● **YOUR OBJECTIVE**
Write out every line below that contains "produced".

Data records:

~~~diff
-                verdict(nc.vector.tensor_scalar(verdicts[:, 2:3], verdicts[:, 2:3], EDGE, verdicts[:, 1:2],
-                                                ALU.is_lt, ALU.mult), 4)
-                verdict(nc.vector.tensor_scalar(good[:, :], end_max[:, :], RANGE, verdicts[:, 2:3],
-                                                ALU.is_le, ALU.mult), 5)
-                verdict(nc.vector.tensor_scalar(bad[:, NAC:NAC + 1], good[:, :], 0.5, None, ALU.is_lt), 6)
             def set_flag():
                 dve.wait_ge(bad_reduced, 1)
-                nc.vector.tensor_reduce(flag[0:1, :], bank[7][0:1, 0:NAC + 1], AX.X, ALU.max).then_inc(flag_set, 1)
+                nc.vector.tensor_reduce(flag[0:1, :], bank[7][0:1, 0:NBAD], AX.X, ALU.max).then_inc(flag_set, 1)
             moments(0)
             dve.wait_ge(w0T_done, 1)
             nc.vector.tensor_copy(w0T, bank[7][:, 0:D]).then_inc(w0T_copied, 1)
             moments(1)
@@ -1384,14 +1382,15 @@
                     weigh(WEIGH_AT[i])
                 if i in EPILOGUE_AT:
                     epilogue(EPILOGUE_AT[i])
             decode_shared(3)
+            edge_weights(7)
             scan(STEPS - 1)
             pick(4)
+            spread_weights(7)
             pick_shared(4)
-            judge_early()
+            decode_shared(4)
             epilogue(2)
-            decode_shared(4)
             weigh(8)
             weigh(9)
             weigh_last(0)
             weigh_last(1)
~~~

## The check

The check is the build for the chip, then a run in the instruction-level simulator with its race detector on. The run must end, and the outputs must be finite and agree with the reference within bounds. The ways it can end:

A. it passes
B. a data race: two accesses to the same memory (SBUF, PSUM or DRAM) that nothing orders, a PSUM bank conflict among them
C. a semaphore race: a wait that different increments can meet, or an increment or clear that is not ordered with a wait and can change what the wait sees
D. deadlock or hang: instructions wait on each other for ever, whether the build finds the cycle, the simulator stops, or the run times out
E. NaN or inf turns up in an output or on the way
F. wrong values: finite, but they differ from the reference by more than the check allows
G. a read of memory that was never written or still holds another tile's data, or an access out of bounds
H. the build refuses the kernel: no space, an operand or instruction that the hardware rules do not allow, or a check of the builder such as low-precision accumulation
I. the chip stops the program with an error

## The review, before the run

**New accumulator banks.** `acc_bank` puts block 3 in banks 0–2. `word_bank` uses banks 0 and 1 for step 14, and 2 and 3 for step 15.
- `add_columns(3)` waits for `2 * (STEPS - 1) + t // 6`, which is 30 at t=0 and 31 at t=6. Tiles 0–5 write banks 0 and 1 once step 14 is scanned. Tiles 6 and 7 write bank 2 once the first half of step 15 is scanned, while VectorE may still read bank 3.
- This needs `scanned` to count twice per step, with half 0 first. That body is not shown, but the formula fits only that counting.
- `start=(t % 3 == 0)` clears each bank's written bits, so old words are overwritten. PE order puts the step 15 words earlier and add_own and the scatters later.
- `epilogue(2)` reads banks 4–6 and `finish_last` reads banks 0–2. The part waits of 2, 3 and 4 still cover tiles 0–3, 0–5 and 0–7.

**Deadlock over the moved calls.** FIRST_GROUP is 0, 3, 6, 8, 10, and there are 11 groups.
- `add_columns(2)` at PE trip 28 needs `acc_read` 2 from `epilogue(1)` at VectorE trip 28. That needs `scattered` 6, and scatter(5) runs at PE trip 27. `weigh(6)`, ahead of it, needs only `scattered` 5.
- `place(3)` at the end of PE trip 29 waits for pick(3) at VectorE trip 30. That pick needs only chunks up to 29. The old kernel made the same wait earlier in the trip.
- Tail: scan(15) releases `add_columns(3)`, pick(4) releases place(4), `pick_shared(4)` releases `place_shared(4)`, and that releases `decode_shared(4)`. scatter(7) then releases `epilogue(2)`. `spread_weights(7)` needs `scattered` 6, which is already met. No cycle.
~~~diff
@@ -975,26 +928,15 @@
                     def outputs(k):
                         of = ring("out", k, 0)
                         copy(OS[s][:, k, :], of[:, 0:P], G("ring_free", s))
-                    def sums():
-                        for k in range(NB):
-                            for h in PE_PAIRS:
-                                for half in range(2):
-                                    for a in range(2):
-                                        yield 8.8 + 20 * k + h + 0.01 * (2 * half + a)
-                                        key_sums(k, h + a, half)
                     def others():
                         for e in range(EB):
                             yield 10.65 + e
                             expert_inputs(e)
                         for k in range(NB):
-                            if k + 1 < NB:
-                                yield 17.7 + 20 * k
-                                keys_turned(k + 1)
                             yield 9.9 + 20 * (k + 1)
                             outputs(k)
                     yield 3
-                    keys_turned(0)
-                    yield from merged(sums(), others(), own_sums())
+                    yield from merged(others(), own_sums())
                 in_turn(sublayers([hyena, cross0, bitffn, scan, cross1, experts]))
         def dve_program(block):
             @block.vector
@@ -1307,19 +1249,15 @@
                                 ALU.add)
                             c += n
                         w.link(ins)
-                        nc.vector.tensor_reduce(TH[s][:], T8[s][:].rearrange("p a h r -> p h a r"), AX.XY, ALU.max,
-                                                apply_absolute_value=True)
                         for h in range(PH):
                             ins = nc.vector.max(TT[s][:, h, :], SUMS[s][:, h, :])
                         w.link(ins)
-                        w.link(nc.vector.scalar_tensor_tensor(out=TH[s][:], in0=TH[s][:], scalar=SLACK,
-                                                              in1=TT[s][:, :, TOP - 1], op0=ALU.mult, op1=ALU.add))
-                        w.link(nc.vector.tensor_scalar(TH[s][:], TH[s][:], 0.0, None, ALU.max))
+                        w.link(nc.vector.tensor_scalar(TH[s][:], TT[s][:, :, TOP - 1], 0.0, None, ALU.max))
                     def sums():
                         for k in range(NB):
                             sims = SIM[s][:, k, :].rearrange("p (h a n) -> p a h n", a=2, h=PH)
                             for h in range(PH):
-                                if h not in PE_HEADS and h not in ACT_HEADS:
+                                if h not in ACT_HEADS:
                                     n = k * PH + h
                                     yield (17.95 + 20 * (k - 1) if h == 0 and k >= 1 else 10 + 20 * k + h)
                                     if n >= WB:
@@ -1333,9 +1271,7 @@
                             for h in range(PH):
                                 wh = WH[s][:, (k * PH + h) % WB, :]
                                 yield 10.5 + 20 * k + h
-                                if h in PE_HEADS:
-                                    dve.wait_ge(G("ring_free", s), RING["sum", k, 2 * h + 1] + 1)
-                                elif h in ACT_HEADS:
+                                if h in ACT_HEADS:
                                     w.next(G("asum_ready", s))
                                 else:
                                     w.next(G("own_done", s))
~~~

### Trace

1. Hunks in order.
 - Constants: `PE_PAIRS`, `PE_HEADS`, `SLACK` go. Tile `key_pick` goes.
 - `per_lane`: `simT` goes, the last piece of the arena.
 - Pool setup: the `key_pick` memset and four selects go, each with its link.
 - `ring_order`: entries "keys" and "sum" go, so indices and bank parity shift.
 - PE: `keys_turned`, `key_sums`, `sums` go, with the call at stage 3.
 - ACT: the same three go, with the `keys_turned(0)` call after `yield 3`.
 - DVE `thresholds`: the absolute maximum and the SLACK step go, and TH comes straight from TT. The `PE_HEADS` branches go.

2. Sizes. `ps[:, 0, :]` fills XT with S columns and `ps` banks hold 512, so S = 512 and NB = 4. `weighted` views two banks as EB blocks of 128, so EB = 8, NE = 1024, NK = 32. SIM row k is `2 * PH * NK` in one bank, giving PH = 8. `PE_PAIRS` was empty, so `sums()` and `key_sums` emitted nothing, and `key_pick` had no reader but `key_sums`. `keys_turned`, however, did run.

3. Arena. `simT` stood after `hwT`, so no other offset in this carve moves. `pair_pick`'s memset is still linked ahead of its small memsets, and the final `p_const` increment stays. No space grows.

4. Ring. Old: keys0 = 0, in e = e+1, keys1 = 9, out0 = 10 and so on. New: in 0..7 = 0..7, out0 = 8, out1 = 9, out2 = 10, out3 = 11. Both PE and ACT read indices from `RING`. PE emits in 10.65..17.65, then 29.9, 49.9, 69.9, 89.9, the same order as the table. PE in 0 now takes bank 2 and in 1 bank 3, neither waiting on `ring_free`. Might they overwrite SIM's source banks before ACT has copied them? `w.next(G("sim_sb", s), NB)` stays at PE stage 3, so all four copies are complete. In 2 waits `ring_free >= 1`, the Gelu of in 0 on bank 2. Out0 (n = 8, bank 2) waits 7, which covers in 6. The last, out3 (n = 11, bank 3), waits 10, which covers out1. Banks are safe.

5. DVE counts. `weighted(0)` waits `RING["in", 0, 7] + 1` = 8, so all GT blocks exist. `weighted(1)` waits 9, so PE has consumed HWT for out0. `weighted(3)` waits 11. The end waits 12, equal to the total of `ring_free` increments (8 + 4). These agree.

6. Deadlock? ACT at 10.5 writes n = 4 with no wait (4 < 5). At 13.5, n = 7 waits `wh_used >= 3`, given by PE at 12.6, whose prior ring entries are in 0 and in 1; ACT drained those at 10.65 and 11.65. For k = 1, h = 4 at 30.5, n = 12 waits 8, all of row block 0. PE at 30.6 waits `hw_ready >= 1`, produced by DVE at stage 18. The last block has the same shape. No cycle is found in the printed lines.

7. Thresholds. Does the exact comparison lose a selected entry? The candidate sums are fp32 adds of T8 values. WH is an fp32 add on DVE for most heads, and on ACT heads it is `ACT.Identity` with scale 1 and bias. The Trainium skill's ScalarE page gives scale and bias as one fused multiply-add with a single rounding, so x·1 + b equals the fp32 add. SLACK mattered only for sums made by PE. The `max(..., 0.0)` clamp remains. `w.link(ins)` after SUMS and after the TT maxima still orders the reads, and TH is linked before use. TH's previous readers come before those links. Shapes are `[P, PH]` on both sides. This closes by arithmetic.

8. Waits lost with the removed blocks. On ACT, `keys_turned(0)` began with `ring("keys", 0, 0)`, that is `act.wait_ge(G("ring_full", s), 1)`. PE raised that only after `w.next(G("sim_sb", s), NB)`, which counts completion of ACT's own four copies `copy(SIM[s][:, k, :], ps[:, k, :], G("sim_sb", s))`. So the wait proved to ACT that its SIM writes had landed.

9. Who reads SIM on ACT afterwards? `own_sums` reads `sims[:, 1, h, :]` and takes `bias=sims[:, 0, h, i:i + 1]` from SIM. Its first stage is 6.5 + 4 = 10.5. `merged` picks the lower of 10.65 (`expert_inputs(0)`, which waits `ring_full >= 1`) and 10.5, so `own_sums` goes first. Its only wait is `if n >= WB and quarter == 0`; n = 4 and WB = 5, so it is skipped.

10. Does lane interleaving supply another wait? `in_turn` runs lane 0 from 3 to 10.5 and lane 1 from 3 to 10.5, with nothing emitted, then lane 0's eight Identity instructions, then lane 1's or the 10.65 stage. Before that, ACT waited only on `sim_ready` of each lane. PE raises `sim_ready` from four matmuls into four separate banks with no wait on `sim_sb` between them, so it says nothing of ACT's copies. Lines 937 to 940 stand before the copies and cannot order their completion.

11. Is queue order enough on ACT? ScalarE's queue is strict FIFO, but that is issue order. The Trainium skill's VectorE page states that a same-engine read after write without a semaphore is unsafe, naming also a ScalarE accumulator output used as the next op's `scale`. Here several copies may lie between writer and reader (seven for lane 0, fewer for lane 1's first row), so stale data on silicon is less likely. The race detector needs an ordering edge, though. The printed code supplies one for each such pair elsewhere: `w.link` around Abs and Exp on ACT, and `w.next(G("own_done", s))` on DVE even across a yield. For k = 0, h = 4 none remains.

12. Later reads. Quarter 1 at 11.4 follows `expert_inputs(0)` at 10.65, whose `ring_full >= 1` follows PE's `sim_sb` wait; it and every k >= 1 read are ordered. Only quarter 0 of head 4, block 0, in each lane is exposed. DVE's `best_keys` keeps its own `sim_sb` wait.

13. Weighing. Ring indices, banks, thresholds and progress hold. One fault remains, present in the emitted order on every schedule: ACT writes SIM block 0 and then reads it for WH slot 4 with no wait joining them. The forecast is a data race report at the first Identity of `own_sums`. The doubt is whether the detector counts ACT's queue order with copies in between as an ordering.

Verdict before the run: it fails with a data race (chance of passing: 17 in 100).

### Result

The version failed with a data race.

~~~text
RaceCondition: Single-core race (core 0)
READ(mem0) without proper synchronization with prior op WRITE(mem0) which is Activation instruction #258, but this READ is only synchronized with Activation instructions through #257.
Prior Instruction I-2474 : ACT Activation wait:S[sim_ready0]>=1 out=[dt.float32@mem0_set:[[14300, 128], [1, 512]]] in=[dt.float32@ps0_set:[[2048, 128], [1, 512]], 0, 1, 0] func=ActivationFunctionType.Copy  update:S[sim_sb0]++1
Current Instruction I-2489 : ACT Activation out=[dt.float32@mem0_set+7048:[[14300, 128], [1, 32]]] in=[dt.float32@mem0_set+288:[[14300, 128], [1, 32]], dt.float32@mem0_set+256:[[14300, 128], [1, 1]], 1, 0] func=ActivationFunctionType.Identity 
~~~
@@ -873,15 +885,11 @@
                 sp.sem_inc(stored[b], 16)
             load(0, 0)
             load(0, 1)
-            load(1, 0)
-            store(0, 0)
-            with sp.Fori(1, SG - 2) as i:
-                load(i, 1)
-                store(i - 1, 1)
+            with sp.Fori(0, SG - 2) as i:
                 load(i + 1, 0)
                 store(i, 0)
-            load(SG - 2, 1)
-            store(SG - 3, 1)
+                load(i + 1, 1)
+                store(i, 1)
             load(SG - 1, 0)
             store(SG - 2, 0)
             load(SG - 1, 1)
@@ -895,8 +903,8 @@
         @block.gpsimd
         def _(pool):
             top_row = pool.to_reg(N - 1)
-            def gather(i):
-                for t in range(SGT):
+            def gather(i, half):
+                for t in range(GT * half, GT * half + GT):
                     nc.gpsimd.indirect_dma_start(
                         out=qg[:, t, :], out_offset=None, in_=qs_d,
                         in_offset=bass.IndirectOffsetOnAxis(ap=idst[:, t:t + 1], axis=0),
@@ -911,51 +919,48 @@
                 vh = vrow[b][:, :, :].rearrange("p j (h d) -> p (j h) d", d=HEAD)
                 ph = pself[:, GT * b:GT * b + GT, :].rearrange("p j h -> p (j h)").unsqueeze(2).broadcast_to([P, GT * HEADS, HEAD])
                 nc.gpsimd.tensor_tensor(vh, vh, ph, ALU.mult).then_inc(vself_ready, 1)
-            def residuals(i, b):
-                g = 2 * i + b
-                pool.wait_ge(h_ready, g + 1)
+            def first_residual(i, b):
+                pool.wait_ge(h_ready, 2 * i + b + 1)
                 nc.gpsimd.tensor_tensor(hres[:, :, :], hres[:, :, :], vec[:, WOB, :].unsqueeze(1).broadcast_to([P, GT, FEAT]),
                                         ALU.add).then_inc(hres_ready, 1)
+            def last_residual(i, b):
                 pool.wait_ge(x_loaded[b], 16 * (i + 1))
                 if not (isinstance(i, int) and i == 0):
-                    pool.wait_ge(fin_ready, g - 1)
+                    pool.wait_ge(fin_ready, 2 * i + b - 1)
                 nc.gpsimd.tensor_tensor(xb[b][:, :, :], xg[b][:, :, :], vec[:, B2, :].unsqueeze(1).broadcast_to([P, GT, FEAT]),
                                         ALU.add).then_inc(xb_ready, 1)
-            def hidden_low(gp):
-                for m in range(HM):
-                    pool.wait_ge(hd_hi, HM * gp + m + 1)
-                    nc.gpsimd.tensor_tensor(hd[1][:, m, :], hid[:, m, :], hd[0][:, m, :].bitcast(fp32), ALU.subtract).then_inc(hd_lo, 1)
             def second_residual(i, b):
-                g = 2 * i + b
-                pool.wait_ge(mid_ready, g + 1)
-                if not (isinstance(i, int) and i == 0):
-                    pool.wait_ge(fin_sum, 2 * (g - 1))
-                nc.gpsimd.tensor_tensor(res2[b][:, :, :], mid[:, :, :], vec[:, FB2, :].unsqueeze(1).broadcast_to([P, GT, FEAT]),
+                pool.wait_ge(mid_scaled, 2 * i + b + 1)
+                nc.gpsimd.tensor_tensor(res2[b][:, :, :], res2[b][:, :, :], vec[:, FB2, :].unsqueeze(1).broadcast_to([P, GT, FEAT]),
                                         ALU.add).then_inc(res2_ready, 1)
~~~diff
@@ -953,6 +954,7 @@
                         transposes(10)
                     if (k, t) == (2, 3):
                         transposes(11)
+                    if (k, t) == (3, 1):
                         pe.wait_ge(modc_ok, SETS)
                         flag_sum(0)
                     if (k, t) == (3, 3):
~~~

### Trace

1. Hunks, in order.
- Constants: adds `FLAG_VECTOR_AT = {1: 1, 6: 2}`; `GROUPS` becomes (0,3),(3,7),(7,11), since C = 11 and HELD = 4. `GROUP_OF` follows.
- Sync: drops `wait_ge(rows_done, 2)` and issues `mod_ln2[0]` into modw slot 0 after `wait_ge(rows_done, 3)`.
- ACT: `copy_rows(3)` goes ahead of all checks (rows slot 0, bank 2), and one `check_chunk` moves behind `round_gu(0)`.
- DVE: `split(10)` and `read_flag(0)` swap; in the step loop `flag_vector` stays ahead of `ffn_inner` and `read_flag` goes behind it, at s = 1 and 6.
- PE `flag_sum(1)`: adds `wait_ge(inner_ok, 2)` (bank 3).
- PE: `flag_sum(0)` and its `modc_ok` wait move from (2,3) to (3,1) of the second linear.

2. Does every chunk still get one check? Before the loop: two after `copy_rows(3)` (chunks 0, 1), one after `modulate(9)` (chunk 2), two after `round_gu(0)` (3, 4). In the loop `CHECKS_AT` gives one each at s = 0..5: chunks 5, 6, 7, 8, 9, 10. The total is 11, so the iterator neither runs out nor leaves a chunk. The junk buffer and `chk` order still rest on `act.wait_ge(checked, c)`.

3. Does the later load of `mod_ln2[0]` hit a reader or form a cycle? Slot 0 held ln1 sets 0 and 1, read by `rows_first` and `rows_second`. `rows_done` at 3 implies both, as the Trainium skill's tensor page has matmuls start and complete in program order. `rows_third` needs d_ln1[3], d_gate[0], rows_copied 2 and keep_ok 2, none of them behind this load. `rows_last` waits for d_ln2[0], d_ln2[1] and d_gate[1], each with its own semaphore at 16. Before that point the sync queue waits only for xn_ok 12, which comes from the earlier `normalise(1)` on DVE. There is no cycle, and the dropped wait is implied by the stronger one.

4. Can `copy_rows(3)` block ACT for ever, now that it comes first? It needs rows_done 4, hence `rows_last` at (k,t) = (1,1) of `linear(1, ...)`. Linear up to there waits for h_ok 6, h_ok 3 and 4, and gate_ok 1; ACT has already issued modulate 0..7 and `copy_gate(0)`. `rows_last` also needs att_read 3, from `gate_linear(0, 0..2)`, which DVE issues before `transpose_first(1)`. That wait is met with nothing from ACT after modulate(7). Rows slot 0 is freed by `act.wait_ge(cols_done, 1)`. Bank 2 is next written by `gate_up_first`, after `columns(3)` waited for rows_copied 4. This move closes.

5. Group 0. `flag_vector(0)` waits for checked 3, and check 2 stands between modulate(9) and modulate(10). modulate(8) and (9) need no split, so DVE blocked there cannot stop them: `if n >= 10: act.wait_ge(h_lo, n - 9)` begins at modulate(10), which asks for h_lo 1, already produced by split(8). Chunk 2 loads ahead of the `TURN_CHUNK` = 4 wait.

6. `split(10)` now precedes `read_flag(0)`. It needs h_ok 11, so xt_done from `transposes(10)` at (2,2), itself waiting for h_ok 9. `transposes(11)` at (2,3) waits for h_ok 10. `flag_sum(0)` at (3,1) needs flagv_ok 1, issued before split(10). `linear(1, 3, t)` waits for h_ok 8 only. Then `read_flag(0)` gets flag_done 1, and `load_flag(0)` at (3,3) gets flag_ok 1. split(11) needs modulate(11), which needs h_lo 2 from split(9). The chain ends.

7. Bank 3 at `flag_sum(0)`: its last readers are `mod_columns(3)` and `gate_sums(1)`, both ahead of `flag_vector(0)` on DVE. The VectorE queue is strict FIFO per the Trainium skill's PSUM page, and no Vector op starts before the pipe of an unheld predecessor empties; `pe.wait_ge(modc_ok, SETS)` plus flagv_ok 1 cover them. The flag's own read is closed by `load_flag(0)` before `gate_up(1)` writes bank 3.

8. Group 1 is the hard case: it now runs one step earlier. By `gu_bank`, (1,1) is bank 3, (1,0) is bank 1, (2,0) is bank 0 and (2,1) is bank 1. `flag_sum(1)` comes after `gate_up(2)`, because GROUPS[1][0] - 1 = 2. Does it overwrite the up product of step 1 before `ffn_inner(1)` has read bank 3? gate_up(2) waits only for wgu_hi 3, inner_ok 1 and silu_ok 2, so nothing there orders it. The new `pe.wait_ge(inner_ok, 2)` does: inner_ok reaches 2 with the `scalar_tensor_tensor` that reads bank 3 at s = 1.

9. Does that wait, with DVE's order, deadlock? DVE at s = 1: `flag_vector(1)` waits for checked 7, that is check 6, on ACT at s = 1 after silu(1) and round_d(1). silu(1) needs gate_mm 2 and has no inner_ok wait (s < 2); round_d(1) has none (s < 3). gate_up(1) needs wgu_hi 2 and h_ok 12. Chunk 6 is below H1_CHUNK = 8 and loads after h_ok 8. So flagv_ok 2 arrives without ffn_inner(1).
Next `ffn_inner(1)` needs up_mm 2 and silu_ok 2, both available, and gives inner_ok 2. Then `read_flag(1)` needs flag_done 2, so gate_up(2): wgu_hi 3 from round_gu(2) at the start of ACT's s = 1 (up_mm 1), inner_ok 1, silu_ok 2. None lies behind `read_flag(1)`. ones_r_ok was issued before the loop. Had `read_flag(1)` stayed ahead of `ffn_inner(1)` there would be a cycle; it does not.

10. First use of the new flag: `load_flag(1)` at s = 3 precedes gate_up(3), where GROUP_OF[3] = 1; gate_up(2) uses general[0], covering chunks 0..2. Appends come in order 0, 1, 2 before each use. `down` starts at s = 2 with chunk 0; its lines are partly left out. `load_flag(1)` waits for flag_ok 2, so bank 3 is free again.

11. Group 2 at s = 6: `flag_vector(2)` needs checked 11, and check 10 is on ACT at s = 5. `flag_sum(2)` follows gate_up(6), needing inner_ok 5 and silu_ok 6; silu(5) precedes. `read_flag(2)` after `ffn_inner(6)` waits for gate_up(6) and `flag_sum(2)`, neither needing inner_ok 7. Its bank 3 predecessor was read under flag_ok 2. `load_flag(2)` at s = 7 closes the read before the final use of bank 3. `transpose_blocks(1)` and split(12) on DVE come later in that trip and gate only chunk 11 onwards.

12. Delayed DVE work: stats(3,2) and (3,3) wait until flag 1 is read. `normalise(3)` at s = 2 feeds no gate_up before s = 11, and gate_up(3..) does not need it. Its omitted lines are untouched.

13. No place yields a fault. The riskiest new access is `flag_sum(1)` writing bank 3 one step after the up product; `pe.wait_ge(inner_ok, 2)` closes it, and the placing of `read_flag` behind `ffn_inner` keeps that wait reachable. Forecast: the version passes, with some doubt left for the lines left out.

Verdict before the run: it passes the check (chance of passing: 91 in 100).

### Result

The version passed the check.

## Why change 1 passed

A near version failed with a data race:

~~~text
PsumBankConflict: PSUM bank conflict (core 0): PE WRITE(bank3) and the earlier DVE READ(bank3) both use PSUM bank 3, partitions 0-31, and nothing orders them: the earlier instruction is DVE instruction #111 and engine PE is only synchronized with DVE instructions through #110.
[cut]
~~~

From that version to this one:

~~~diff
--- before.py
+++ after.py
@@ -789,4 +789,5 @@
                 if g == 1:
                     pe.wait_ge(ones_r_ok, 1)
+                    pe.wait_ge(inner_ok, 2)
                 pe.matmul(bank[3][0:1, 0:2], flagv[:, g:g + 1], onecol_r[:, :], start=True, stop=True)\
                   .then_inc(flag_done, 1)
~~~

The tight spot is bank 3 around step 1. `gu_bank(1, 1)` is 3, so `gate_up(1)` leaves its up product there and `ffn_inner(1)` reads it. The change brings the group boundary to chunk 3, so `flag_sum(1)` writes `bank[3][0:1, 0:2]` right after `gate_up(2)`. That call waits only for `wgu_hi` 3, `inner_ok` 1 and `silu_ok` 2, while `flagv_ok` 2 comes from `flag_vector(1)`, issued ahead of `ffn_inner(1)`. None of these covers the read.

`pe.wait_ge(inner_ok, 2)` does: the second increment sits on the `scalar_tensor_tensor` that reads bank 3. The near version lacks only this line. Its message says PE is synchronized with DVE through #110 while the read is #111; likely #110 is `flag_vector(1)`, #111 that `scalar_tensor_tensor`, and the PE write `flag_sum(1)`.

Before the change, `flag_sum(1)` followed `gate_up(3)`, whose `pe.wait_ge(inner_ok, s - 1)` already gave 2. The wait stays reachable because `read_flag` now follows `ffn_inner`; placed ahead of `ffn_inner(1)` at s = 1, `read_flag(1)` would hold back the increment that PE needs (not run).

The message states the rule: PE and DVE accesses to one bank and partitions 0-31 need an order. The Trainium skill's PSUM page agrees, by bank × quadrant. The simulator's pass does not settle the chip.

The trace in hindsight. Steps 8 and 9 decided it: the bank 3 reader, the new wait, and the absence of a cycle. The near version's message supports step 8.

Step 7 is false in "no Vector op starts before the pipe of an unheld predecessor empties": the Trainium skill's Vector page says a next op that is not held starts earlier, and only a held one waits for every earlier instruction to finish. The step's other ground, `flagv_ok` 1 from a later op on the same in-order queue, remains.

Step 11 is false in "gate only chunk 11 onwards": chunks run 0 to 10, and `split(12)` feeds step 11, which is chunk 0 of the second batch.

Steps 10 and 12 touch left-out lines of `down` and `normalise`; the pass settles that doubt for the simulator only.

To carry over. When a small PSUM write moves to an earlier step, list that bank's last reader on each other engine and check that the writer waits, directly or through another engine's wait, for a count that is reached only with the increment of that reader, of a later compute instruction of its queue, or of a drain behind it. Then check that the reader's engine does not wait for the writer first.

● **TASK RESPONSE**
6. Deadlock? ACT at 10.5 writes n = 4 with no wait (4 < 5). At 13.5, n = 7 waits `wh_used >= 3`, given by PE at 12.6, whose prior ring entries are in 0 and in 1; ACT drained those at 10.65 and 11.65. For k = 1, h = 4 at 30.5, n = 12 waits 8, all of row block 0. PE at 30.6 waits `hw_ready >= 1`, produced by DVE at stage 18. The last block has the same shape. No cycle is found in the printed lines.
5. Group 0. `flag_vector(0)` waits for checked 3, and check 2 stands between modulate(9) and modulate(10). modulate(8) and (9) need no split, so DVE blocked there cannot stop them: `if n >= 10: act.wait_ge(h_lo, n - 9)` begins at modulate(10), which asks for h_lo 1, already produced by split(8). Chunk 2 loads ahead of the `TURN_CHUNK` = 4 wait.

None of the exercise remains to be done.